## [Data]
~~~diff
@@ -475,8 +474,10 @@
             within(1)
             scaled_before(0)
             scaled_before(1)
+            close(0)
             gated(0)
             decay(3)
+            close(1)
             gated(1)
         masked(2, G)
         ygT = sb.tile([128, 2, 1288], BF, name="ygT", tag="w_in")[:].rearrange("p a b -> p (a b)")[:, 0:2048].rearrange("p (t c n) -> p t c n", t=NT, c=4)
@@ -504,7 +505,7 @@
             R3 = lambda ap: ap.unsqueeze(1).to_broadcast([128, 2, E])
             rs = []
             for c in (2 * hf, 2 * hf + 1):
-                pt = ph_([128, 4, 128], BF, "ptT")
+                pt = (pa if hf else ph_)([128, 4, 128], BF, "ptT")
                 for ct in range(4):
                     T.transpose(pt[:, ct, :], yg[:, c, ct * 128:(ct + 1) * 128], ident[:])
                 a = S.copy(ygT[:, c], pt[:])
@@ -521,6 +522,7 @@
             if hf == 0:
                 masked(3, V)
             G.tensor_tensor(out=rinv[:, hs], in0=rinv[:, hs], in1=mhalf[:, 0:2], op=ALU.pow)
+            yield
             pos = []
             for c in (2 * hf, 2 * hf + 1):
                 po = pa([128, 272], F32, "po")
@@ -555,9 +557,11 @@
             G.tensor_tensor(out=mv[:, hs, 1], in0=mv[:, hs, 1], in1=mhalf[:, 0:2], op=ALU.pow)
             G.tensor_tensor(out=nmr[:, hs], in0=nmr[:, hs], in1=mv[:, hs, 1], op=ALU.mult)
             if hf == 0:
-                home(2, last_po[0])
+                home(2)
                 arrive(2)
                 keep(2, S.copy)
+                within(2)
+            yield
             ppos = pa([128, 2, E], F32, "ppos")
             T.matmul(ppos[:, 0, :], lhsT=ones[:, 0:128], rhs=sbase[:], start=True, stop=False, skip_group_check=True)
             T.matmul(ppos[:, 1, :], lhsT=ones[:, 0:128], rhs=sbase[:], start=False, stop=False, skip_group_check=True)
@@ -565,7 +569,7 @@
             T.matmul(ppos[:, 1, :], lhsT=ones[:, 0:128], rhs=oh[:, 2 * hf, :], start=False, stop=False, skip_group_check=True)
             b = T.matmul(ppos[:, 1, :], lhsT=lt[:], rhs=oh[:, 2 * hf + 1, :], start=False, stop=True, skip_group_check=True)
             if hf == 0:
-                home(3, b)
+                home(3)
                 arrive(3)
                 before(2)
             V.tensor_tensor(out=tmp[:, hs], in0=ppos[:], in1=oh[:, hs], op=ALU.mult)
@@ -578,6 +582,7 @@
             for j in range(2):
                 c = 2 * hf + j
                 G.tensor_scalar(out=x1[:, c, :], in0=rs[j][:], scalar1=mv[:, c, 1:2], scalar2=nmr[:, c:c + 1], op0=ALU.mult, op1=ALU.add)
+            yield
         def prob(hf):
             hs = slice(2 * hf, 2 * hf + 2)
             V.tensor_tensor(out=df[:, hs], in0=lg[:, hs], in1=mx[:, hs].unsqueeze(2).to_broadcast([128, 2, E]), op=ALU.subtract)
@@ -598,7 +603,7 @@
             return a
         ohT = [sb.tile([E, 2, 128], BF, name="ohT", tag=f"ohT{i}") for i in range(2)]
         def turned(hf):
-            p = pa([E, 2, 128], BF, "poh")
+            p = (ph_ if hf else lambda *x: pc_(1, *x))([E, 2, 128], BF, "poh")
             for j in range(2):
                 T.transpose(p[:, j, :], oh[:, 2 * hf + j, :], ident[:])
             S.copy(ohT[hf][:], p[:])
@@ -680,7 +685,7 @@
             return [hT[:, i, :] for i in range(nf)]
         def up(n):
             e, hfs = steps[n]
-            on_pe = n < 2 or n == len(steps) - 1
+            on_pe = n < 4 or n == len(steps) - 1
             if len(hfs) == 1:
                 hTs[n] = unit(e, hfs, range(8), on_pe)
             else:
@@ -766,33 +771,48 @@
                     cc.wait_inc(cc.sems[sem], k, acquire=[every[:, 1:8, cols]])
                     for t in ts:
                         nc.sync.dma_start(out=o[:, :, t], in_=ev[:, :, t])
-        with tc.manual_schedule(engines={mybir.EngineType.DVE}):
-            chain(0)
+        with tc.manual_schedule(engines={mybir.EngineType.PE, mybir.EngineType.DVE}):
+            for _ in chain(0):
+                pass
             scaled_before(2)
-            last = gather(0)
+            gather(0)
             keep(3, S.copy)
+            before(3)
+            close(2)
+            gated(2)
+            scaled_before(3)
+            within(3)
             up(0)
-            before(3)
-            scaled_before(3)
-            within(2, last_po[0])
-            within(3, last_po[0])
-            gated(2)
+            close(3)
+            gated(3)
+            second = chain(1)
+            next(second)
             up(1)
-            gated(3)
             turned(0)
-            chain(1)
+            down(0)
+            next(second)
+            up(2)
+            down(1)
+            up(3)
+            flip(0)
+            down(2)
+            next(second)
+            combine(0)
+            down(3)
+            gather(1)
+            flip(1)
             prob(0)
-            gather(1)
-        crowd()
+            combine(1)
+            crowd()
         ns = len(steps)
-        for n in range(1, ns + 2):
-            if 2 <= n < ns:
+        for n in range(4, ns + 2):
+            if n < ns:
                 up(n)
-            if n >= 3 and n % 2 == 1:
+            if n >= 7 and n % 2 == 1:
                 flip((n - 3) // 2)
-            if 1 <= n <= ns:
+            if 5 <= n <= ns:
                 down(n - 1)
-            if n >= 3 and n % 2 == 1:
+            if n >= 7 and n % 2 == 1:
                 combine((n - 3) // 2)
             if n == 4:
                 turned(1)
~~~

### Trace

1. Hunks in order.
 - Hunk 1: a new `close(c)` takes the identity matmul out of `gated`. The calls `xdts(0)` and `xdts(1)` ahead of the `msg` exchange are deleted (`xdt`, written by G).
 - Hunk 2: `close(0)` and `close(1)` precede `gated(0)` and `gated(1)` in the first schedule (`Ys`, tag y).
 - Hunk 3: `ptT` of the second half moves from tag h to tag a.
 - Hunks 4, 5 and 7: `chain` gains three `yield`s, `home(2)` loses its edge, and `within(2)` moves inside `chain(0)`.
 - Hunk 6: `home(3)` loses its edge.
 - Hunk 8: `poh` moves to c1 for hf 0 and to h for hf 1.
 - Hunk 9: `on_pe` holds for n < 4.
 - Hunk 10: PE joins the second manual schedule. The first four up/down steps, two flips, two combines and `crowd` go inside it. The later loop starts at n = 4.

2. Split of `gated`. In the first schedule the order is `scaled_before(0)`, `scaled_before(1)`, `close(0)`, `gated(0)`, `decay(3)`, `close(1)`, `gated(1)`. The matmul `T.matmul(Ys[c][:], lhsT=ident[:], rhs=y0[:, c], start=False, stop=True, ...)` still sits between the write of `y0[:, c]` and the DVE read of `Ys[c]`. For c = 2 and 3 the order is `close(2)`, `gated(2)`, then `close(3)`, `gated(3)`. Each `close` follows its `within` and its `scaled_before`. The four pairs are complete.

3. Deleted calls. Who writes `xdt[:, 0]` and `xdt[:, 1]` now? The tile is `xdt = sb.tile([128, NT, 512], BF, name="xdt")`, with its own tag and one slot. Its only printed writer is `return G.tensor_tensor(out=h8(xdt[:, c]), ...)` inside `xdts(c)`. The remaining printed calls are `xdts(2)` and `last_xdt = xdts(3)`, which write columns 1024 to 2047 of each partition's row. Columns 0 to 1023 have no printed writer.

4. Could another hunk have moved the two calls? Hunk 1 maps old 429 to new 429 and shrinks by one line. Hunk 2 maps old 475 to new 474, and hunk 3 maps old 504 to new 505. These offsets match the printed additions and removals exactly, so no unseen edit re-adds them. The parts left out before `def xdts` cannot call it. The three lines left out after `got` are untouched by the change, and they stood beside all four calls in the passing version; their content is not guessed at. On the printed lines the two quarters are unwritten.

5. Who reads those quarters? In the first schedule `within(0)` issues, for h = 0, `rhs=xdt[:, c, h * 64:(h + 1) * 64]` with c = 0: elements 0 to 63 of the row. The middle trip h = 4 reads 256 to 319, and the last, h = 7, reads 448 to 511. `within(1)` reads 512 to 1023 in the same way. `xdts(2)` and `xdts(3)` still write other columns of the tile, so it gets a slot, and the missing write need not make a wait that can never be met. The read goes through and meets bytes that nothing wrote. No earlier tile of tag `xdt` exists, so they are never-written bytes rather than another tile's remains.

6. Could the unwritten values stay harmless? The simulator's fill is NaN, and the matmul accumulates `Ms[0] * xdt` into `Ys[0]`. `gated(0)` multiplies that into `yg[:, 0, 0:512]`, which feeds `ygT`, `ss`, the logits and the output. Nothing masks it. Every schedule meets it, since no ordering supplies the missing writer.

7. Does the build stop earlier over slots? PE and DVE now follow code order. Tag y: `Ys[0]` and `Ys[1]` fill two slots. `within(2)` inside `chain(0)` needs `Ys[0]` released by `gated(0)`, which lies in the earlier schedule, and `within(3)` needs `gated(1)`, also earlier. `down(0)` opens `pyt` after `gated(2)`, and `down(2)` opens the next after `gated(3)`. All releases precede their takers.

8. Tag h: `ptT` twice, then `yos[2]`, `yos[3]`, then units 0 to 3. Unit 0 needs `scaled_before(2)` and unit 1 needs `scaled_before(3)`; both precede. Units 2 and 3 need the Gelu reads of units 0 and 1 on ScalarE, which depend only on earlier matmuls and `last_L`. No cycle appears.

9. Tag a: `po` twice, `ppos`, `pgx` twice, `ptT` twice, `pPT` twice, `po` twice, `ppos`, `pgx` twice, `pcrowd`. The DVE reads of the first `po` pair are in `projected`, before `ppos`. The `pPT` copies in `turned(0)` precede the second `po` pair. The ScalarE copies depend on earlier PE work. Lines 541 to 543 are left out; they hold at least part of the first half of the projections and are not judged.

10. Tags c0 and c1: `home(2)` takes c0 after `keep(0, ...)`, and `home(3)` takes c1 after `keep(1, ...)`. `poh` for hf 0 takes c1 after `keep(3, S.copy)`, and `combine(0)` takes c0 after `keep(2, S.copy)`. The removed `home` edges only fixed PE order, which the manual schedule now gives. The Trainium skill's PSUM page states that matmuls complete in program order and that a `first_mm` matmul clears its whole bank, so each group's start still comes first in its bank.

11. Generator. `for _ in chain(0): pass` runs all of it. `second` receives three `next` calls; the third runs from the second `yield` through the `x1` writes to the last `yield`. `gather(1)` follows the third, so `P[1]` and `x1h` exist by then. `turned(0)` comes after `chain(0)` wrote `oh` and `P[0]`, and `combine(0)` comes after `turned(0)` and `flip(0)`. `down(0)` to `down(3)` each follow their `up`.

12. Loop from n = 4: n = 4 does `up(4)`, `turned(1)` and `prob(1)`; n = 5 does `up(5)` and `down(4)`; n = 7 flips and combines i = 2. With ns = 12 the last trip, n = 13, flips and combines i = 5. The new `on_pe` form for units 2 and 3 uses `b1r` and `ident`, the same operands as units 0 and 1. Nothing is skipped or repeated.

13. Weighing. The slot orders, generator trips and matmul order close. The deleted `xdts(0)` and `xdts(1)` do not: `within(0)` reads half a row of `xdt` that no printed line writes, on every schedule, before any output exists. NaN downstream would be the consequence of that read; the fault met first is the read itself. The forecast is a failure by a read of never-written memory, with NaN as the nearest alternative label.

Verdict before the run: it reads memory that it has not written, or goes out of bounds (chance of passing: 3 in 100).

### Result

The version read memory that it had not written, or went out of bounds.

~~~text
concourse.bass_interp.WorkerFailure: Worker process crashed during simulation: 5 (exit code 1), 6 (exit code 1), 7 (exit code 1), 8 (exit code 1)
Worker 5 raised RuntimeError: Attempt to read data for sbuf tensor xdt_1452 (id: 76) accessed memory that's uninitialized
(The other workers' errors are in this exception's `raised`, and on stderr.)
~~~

## [What to do]
From the records above, transcribe without alteration every line from the one with "- Hunks 4, 5" to the one with "- Hunk 10: PE", inclusive.

## [Output of the task]
 - Hunks 4, 5 and 7: `chain` gains three `yield`s, `home(2)` loses its edge, and `within(2)` moves inside `chain(0)`.
 - Hunk 6: `home(3)` loses its edge.
 - Hunk 8: `poh` moves to c1 for hf 0 and to h for hf 1.
 - Hunk 9: `on_pe` holds for n < 4.
 - Hunk 10: PE joins the second manual schedule. The first four up/down steps, two flips, two combines and `crowd` go inside it. The later loop starts at n = 4.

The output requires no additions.